Thanks for all the great advice! I am close enough to help, and have babysat for them when needed. I'm definitely not one to focus on the negatives of a diagnosis, you won't have to worry about that! THEY have just asked ME questions, because I am the "big sister" who took care of our dying Mom. I guess I'm supposed to know a little bit about everything, KWIM Many times I'm a sounding board and I'm just hoping to get some background info on the illness. I don't pretend to know more than I do, I just know that they aren't the type to seek out support, such as the MAGIC Foundation. As I mentioned before, they are fairly young. Thanks again, for all the prayers & advice! It's all greatly appreciated

 

[ShockMonkey3]

Hello

My friends daughter was given this diagnosis as an infant. She is 12 now and greatly loved by her family.
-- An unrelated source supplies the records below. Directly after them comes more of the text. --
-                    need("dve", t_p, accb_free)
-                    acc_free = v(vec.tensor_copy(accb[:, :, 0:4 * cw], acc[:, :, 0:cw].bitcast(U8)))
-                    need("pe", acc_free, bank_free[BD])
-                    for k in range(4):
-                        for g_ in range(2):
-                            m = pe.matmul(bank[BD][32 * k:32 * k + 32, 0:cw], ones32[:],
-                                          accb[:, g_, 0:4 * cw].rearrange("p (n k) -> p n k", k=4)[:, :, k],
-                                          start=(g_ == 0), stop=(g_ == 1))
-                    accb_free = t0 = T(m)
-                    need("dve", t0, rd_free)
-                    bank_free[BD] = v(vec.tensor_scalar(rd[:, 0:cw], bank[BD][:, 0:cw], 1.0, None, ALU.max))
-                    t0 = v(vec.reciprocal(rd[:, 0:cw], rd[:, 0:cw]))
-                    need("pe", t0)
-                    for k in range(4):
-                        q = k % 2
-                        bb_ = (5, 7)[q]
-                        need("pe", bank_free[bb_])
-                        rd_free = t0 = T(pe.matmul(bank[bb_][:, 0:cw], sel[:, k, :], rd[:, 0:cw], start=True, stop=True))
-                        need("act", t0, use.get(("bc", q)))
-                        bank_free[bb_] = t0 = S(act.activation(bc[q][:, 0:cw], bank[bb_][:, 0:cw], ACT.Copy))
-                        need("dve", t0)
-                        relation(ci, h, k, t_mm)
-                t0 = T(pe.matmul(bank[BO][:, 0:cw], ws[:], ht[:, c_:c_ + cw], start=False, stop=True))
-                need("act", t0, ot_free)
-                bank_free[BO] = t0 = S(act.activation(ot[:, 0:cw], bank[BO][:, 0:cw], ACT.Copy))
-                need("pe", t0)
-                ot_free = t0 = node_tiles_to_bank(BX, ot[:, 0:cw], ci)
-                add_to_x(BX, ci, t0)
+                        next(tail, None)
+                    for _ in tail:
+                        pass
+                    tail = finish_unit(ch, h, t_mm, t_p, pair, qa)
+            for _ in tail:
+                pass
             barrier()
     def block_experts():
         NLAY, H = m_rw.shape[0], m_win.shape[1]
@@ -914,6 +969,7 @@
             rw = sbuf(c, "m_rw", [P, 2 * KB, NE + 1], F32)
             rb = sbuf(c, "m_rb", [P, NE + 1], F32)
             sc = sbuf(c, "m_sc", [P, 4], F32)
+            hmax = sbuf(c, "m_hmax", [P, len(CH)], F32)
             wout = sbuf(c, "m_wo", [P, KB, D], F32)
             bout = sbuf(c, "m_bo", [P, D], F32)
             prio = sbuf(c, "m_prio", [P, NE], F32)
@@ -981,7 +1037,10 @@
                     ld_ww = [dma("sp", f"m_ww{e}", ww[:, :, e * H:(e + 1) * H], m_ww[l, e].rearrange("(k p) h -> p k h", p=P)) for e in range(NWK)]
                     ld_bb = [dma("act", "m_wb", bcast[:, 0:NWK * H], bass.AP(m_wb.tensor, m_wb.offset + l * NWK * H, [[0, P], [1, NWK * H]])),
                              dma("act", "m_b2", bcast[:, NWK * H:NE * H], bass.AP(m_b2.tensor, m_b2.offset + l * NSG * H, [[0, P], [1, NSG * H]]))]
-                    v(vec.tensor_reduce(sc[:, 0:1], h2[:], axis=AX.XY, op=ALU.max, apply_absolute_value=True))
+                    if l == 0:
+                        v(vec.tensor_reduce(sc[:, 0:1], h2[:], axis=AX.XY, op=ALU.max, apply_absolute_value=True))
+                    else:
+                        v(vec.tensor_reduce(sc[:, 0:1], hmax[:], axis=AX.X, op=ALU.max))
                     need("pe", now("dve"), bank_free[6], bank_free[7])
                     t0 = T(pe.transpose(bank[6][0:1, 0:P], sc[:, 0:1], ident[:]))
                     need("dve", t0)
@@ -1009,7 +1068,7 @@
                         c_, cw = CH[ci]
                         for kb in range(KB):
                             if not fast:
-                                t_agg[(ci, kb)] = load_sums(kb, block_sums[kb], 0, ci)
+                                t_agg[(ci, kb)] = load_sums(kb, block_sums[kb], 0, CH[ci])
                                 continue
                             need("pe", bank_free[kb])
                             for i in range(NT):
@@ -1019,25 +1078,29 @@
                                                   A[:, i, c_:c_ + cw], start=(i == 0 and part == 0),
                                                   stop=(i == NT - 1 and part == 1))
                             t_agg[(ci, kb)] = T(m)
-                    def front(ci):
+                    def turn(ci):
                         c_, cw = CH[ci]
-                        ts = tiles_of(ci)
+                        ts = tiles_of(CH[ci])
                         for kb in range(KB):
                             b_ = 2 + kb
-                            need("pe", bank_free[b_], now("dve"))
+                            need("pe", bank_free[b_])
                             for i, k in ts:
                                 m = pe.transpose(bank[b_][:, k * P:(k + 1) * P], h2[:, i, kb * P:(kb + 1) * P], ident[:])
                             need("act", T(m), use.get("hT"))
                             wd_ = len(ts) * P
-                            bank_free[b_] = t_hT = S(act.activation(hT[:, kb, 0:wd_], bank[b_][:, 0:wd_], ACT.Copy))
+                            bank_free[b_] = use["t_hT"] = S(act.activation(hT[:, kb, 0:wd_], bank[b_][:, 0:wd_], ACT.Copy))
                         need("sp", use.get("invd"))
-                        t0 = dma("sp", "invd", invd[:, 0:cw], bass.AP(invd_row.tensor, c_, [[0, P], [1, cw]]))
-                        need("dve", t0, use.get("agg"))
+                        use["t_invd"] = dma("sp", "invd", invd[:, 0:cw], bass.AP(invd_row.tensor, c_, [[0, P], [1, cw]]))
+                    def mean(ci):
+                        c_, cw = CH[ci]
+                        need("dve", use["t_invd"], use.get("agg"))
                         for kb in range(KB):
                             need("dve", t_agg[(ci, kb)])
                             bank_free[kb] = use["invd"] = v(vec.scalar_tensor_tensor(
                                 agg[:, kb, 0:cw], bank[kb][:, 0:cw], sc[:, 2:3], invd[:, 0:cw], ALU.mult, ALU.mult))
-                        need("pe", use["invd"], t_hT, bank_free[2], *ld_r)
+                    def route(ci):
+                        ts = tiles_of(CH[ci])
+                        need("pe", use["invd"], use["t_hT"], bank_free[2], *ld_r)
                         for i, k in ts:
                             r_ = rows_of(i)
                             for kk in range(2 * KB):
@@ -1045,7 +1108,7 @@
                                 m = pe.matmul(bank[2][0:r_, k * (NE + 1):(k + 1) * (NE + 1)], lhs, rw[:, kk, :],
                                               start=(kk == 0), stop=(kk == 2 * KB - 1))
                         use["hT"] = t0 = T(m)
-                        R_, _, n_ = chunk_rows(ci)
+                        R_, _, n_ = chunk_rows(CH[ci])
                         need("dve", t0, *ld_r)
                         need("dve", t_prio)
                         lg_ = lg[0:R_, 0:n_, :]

I know only bits of their journey but I know it was very involved. Lots of specialists and definately early intervention services through the school. I remember she was small for her age at 6 months and was facing a lifetime of growth hormones injections(due to pituatory gland issue) They did not have a clear idea of what the future would hold. Last I knew of her school diagnosis was severe physical and cognitive impairments. For the longest time she did not walk but that little girl eventually passed that milestone and made her momma proud by learning to walk.

What I believed brought my friend through this hardship was the remarkable support from her immediate and extended family. I would visit at birthday parties and other gatherings and the love all her family showed this little girl was apparent.

Support the heck out of her and keep supporting her. Your neice will have a tough time for a long time. I grieved when my son was diagnosed with autism at age 2. Ironically it was this same friend I went to for support through the grief. She amazes me with the strength she found. Your neice will amaze you too, but now she needs your love.

 

[ShockMonkey3]

And

I will contact my friend and ask about support groups. We are quite a ways away from you though in Michigan. But maybe it will be a start.